N. 00727/2015 REG.RIC.
REPUBBLICA ITALIANA
IN NOME DEL POPOLO ITALIANO
Il Tribunale Amministrativo Regionale per il Lazio
sezione staccata di Latina (Sezione Prima)
ha pronunciato la presente
SENTENZA
sul ricorso numero di registro generale 727 del 2015, proposto da -OMISSIS-e -OMISSIS-, rappresentati e difesi dall'avvocato Irene Lieto, con domicilio eletto presso la Sezione del T.A.R. Lazio – sede Latina, alla via A. Doria n. 4;
contro
Comune di Gaeta, in persona del legale rappresentante pro tempore, rappresentato e difeso dall'avvocato Daniela Piccolo, con domicilio eletto presso la Sezione del T.A.R. Lazio – sede Latina, alla via A. Doria n. 4;
Ministero per i Beni e Le Attività Culturali, Soprintendenza per i Beni Architettonici e per il Paesaggio del Lazio, non costituiti in giudizio;
per l'annullamento
della determinazione prot. n.49342, del 3 settembre 2015 di parere negativo sulla richiesta per la realizzazione di due fabbricati ad un solo piano destinati uno a residenza e deposito e l'altro a deposito agricolo, demolizione, la remissione in pristino dello stato dei luoghi, parere prot. n.3842 del 7/2/2014 della sopraintendenza per il Lazio.

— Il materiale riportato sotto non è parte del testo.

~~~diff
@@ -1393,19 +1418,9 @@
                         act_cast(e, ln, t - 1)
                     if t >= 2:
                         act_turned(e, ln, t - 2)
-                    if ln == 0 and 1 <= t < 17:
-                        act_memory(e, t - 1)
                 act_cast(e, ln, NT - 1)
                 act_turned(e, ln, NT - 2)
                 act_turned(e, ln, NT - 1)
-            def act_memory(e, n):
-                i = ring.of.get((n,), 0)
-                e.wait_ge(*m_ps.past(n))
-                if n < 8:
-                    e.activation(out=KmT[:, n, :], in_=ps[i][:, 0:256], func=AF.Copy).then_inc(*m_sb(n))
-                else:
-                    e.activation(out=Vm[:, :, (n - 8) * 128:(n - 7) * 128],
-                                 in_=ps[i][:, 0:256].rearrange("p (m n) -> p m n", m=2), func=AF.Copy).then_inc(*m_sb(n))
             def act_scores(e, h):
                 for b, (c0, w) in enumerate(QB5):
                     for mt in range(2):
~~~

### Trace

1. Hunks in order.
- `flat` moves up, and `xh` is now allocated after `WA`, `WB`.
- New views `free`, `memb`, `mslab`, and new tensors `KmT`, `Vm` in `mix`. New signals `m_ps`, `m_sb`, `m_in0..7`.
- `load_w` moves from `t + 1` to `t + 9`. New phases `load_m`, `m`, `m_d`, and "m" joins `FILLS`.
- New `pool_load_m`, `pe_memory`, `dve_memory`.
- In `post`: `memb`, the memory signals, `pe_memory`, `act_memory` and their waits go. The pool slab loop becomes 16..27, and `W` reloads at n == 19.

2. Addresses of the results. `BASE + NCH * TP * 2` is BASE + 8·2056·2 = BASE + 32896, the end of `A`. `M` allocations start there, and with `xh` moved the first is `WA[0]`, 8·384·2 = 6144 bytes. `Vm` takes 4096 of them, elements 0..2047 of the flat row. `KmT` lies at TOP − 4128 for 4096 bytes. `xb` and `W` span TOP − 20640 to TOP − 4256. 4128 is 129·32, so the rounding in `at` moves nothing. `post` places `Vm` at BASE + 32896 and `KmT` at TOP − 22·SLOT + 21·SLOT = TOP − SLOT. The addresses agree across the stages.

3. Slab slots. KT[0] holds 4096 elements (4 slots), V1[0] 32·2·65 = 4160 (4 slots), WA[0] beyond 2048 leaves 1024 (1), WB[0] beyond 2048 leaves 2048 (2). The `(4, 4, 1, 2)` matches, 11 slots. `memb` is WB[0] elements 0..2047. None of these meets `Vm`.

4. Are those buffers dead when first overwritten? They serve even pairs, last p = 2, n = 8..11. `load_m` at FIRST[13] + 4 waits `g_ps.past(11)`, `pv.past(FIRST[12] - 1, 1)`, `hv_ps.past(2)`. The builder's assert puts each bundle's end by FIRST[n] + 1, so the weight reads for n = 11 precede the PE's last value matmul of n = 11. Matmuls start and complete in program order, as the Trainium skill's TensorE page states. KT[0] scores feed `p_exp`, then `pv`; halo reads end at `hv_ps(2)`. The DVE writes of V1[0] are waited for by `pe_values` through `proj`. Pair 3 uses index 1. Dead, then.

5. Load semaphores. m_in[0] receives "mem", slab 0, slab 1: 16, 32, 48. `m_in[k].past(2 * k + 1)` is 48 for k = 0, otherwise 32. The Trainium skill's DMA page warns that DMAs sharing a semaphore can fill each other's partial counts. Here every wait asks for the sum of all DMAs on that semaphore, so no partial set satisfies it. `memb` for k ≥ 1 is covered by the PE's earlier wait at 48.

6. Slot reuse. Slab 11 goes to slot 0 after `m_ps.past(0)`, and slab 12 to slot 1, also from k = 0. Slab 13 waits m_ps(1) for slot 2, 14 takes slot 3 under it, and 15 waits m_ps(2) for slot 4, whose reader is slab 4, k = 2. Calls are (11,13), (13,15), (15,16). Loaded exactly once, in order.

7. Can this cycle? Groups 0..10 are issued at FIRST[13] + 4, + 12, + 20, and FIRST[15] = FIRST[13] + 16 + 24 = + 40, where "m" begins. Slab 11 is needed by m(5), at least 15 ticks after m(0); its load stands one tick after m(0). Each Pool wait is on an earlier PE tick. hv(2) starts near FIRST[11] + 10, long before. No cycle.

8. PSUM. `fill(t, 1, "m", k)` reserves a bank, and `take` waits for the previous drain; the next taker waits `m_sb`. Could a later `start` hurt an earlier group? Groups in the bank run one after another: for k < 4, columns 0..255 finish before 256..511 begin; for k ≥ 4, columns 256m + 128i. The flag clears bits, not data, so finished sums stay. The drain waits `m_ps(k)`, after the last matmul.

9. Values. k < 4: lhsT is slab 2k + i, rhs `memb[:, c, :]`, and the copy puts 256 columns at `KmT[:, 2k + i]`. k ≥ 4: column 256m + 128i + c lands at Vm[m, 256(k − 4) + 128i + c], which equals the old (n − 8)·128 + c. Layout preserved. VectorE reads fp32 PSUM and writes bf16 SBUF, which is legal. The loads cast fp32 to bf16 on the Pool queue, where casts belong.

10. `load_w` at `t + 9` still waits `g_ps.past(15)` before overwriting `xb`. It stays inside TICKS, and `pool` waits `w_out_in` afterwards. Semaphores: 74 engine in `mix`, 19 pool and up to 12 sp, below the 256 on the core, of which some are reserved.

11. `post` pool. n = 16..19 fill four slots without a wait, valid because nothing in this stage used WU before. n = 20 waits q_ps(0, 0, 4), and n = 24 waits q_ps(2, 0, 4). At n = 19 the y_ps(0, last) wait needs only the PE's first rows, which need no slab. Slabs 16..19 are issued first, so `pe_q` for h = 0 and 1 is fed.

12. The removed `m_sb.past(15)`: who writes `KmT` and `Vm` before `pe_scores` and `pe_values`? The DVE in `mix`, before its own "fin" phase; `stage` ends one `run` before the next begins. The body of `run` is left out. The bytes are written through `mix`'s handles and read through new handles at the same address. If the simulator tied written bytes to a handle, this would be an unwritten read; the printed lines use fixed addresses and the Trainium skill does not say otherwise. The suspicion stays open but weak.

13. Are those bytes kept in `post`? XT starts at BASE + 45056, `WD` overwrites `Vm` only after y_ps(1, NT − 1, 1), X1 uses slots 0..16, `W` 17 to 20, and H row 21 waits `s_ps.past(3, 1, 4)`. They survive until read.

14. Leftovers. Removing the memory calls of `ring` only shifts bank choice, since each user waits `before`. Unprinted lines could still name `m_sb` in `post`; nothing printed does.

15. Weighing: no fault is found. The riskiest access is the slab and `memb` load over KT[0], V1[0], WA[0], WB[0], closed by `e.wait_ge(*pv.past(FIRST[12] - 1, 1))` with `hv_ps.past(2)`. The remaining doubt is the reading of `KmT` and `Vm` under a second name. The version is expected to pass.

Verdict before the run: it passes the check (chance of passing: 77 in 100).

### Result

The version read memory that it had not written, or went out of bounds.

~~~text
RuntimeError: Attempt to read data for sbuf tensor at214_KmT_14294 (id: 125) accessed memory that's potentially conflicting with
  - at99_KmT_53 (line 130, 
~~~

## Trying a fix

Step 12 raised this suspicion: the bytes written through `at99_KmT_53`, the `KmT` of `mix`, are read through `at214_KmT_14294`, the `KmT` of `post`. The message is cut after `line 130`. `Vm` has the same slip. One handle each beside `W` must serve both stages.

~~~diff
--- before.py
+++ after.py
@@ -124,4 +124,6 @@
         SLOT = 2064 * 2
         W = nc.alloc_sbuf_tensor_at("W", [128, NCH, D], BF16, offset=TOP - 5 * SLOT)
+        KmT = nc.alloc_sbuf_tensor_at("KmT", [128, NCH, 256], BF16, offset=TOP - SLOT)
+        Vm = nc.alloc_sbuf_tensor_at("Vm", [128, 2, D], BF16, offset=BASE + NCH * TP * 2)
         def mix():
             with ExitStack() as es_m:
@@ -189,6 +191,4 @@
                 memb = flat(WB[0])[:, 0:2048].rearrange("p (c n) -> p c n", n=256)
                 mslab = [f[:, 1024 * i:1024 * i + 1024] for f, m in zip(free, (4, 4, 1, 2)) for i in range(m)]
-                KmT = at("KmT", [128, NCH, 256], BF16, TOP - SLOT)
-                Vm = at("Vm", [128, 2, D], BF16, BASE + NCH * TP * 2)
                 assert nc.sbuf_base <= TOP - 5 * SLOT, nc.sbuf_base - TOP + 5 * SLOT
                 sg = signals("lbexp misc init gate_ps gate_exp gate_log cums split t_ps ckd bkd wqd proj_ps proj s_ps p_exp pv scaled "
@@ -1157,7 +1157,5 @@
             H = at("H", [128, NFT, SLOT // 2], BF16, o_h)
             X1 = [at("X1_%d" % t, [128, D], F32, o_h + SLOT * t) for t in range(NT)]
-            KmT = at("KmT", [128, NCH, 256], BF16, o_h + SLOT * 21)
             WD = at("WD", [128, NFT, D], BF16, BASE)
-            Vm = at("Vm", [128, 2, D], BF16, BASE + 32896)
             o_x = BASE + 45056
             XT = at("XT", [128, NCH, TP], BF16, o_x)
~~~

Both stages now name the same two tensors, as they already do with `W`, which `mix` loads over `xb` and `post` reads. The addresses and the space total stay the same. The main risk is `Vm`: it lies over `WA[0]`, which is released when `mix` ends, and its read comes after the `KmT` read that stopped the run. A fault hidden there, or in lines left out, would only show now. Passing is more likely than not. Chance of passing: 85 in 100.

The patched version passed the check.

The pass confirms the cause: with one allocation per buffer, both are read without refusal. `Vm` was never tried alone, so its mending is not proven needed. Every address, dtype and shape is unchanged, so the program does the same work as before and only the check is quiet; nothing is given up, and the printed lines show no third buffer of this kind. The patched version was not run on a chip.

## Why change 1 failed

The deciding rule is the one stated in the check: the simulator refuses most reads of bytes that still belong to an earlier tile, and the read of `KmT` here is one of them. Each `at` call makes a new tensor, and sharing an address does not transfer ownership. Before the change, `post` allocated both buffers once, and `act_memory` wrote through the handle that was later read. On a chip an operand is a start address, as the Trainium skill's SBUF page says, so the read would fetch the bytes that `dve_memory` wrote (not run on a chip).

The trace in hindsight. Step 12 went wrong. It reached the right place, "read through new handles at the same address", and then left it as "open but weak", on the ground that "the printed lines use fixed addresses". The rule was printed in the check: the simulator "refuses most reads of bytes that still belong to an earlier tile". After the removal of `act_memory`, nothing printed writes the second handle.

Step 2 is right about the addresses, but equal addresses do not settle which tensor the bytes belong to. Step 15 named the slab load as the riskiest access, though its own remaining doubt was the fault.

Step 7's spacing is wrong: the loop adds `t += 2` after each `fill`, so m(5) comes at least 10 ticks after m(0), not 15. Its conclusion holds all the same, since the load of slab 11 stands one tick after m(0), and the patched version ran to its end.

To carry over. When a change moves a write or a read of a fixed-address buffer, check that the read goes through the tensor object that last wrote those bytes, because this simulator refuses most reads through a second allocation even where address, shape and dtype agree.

Visti il ricorso e i relativi allegati;
Visto l'atto di costituzione in giudizio del Comune di Gaeta;
Visti tutti gli atti della causa;
Visto l'art. 87, comma 4-bis, cod.proc.amm.;
Relatore all'udienza straordinaria di smaltimento dell'arretrato del giorno 27 febbraio 2026 il dott. CH Di RT e uditi per le parti i difensori come specificato nel verbale;
Ritenuto e considerato in fatto e diritto quanto segue.
FATTO
1. Con ricorso ritualmente notificato e depositato nelle forme e nei termini di rito, i ricorrenti hanno chiesto l’annullamento della Determinazione prot. n. 49342 del 03/09/2015, con la quale il Comune di Gaeta ha espresso parere negativo in ordine alla richiesta di ex art. 32 L. n.47 del 28.02.1985 e s.m.i., presentata ed assunta al prot. del Comune con n. 29440 del 21/07/2009, relativamente alla realizzazione di due fabbricati ad un solo piano destinati uno a residenza e deposito e l’altro a deposito agricolo, in località Pontone, censito in Catasto al foglio 6 di Gaeta, part. 565” e, conseguentemente, ha ordinato la “demolizione e la remissione in pristino dello stato dei luoghi di cui all’art. 167 del d.lgs. n. 42/2004.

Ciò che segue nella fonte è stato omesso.